• _Exercise_
Scan the records for the string "hidden" and state how many lines contain it, using the number alone.

++++++

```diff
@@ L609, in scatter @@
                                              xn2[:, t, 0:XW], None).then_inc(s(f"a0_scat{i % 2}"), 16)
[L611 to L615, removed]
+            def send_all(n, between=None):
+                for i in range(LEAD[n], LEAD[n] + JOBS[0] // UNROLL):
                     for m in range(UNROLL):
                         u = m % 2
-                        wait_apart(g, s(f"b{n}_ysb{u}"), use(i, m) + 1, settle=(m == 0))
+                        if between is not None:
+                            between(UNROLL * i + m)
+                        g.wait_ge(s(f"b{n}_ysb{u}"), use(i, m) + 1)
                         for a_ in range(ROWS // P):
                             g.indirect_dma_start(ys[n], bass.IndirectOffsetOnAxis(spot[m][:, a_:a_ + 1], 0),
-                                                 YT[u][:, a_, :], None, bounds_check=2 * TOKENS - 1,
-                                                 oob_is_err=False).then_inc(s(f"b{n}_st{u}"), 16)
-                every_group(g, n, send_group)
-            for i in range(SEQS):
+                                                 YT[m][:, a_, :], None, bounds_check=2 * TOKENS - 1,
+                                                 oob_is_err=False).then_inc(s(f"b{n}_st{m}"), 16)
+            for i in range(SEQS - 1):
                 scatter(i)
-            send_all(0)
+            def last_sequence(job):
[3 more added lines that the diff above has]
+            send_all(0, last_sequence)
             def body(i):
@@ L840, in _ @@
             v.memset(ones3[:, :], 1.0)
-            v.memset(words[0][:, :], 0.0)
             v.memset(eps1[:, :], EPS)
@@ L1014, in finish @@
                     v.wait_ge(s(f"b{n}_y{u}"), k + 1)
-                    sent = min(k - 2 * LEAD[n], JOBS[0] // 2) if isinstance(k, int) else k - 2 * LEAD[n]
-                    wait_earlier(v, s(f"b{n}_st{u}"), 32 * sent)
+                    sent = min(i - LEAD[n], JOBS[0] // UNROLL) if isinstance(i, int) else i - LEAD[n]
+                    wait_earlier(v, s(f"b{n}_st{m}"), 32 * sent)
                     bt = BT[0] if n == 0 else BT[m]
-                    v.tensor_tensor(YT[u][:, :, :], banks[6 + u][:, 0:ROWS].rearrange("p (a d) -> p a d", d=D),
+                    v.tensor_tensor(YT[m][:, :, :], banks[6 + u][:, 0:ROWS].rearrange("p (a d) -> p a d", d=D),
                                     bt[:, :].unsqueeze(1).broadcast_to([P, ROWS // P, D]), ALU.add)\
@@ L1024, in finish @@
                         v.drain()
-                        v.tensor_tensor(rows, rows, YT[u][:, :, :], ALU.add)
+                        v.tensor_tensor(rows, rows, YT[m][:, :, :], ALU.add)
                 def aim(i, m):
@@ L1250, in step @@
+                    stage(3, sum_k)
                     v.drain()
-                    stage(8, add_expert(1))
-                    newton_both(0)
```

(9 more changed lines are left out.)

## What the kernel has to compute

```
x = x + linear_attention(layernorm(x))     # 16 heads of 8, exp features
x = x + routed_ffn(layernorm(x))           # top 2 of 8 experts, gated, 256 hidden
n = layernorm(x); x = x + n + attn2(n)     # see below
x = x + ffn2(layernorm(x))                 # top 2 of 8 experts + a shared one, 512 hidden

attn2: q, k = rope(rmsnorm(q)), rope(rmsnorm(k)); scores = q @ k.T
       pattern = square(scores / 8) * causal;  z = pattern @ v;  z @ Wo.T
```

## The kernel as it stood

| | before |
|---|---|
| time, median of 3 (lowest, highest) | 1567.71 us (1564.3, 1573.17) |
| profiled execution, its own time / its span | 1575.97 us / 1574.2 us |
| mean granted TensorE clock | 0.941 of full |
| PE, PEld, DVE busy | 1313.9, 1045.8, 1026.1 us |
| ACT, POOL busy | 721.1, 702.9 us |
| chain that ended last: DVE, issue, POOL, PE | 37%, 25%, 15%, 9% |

++++++

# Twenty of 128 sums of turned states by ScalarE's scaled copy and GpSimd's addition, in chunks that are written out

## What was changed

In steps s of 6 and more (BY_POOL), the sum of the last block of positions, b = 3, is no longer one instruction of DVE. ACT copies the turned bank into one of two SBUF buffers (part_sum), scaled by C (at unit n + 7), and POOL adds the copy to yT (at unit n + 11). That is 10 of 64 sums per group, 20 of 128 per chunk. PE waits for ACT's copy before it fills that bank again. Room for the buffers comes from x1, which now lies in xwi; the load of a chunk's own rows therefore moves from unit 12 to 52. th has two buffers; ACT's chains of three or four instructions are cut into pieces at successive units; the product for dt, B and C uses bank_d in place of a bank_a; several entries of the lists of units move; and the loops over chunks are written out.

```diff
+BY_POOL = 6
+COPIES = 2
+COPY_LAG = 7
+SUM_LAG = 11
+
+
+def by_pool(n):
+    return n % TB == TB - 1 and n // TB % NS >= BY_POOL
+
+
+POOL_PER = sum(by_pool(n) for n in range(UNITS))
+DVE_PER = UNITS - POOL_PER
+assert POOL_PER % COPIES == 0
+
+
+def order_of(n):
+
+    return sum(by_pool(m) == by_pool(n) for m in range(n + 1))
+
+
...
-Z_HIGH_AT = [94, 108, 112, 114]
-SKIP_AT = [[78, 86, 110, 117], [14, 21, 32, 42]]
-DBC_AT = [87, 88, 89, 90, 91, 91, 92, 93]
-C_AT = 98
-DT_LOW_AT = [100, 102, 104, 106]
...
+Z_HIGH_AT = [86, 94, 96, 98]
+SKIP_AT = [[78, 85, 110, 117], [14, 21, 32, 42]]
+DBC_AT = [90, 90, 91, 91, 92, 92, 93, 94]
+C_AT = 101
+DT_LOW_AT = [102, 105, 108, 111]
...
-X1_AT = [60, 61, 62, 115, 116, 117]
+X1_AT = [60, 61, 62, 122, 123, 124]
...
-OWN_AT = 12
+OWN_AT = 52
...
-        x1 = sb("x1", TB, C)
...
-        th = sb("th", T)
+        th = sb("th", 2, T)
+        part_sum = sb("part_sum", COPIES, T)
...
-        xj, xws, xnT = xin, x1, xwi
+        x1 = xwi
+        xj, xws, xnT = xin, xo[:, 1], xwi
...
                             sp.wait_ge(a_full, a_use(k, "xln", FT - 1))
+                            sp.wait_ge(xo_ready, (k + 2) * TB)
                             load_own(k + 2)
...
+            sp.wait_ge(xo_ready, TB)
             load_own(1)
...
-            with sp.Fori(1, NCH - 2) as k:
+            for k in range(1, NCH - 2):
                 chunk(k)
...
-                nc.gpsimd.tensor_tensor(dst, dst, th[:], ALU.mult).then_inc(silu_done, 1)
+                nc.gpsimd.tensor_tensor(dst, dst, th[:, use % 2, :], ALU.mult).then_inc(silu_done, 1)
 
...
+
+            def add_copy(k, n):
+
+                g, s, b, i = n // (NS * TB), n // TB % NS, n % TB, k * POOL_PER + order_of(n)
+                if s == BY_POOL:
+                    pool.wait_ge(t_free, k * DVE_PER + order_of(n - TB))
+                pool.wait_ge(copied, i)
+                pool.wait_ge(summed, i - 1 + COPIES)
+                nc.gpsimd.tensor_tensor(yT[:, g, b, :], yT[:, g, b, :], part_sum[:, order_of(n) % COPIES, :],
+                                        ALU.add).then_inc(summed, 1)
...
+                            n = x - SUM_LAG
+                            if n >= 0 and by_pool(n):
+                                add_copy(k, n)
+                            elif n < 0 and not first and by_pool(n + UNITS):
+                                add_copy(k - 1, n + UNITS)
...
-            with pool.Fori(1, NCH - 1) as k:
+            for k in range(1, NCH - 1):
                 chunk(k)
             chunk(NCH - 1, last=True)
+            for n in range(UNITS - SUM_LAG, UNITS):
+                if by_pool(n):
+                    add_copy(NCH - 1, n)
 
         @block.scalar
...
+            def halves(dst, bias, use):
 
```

++++++

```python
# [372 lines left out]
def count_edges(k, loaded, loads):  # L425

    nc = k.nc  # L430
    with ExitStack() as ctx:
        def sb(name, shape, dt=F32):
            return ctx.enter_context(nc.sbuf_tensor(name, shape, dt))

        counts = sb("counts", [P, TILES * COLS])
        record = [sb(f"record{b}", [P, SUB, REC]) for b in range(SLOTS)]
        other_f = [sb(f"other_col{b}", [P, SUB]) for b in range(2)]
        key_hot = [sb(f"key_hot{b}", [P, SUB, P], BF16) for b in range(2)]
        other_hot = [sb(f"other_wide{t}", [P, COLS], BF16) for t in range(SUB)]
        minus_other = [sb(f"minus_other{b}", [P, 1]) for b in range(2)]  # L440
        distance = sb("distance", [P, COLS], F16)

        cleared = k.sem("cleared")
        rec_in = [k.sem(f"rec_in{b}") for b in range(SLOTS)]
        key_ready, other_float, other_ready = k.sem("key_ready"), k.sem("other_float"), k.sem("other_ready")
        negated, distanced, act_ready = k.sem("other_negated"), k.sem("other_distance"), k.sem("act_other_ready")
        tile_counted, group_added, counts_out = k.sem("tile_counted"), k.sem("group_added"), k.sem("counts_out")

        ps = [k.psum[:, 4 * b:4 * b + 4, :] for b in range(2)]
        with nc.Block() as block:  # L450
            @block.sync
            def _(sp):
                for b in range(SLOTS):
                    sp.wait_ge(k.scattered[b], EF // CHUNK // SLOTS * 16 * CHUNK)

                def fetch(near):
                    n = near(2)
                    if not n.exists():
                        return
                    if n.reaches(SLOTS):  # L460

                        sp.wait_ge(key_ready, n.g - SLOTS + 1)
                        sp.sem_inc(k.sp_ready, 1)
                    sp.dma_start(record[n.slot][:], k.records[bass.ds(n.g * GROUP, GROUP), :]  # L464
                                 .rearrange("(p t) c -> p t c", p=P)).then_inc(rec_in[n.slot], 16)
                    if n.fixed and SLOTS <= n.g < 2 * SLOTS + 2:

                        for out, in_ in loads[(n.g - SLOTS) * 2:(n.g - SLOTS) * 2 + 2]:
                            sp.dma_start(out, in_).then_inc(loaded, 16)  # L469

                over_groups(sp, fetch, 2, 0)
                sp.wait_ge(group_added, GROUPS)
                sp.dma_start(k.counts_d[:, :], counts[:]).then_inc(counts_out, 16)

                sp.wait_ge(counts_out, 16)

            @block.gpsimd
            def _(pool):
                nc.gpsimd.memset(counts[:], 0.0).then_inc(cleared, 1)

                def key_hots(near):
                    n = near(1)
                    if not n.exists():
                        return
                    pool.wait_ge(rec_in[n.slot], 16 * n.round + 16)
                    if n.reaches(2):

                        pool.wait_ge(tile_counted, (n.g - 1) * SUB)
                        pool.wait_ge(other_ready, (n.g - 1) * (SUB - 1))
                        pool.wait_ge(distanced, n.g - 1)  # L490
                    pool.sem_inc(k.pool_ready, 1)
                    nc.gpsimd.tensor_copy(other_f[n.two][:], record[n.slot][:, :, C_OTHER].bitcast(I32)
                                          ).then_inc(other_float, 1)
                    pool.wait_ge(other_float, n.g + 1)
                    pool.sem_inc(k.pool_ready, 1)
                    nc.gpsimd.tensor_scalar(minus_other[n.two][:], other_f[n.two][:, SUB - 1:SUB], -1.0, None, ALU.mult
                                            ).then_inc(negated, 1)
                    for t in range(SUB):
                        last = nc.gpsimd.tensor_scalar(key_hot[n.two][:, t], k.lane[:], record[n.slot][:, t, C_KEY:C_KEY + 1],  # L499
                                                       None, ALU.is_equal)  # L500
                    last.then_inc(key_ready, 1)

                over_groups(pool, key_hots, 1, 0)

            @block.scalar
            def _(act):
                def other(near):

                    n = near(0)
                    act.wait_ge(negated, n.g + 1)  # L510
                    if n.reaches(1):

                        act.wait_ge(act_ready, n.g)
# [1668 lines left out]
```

++++++

• _Final answer_
2